While I have your attention, I have a proposal of my own:
Build Chrome's JavaScript + DOM engine into Googlebot. Run the fetched page in a UI-less browser, then crawl the DOM (rather than the HTML source). Theoretically this would make all AJAX sites crawlable without burdening developers with snapshot mechanisms. As more sites make heavier use of AJAX type techniques, getting meaningful information from the HTML will get harder and harder. It would seem to be much more reliable (and easier) to just the let the page run, and then examine the DOM for content.
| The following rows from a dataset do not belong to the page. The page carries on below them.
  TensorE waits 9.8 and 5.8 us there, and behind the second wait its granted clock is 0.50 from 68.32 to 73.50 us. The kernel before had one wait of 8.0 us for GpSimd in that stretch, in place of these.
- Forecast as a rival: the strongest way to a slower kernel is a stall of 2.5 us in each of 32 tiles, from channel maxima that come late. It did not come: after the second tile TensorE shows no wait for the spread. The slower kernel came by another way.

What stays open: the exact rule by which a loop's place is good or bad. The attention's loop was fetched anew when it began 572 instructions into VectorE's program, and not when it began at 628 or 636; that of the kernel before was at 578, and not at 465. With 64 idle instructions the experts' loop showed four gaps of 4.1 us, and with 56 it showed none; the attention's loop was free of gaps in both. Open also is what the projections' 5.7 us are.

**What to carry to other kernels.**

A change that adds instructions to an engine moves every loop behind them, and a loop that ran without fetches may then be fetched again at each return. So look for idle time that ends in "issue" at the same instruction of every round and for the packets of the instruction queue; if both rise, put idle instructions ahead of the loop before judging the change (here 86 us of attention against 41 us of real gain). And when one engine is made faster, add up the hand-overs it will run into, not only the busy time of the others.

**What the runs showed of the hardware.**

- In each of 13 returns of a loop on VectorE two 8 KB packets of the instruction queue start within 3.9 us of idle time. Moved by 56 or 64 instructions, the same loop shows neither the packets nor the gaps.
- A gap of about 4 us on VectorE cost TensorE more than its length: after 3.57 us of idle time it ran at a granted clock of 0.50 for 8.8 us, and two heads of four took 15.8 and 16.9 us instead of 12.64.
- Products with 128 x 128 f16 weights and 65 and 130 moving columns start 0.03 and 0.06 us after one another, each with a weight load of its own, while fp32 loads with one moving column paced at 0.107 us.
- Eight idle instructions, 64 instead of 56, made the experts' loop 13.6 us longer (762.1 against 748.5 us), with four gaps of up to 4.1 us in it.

Just my 2 cents.

Thanks again.
- Todd
Re: AJAX Crawling working with hash but not meta tag ramya.krishna2525 3/25/11 3:04 AM
Facing a similar kind of issue:

In the Fetch Google bot, the URL without hash fragment is not crawled, on explicitly placing the URL with #! gets the Ajax content.

Example:

http://www.example.com/ajax.html is not crawling the ajax content.

where in, http://www.example.com/ajax.html#!ajax1 crawls the content.

How do we confirm the Ajax crawling is successful?

i)  http://www.example.com/ajax.html  => has < a href="#!ajax1"/> when Google crawler actually crawls this page, will it identify this
    hash fragment , encode the URL and place a request??

ii) Should the html snapshot be the same as the one user sees on the browser?? For Google crawler, what matters is the Ajax content not how the content is placed on the html page??

Any help will be appreciated.
Re: AJAX Crawling working with hash but not meta tag markthesnowman 3/26/11 2:53 AM
tmoyer, webado,

Thanks for posting your comments about "Fetch as GoogleBot" ignoring the metatag.  I can confirm that this also happens for me.  The "Fetch as GoogleBot" is working well for the pages with #! fragments but not for the home page with the metatag. (it seems to simply ignore the metatag).

I did I test where I incorporated  the <meta name="fragment" content="!"> into a page; used  "Fetch as GoogleBot and then wrote the expected query string using a php command: <h2><?php echo "Values in Query string are".$_SERVER['QUERY_STRING']; ?></h2>.  The value of $_SERVER['QUERY_STRING] was null.

The "Fetch as GoogleBot" inconsistency between the #! pages and the metatag pages is a bit inconsistent. Hopefully, this feature can be incorporated such that "Fetch as GoogleBot" works for the metatag pages but in the interim a note regarding this limitation would be appreciated.

Thanks
Re: AJAX Crawling working with hash but not meta tag JohnMu 3/26/11 4:00 AM
Hi Mark

As I mentioned above,  the Fetch as Googlebot feature was purposely designed to show the data in the raw format, so that you can diagnose issues that come directly from those requests. By using a meta-tag on your pages, the "real Googlebot" would also have to fetch it normally first, and afterwards fetch the #!-version. This is similar to redirects, where we'd fetch the original URL first, see the redirect, and then fetch the final URL (Fetch as Googlebot also shows the redirecting page, not the final one). 

That said, I'm happy to pass your feedback on to the team here, perhaps there's a way we could optionally do both :-).

Cheers
John
Re: AJAX Crawling working with hash but not meta tag webado 3/26/11 4:03 AM
Wait, that's a fragment appended to the REQUEST_URI, not a query string. I don't believe php will return fragments with the REQUEST_URI server variable. Javascript only can get it.
 
However if your fragment is handled internally  by url rewriting to url with  a query string, then you will get that  with the QUERY_STRING server variable.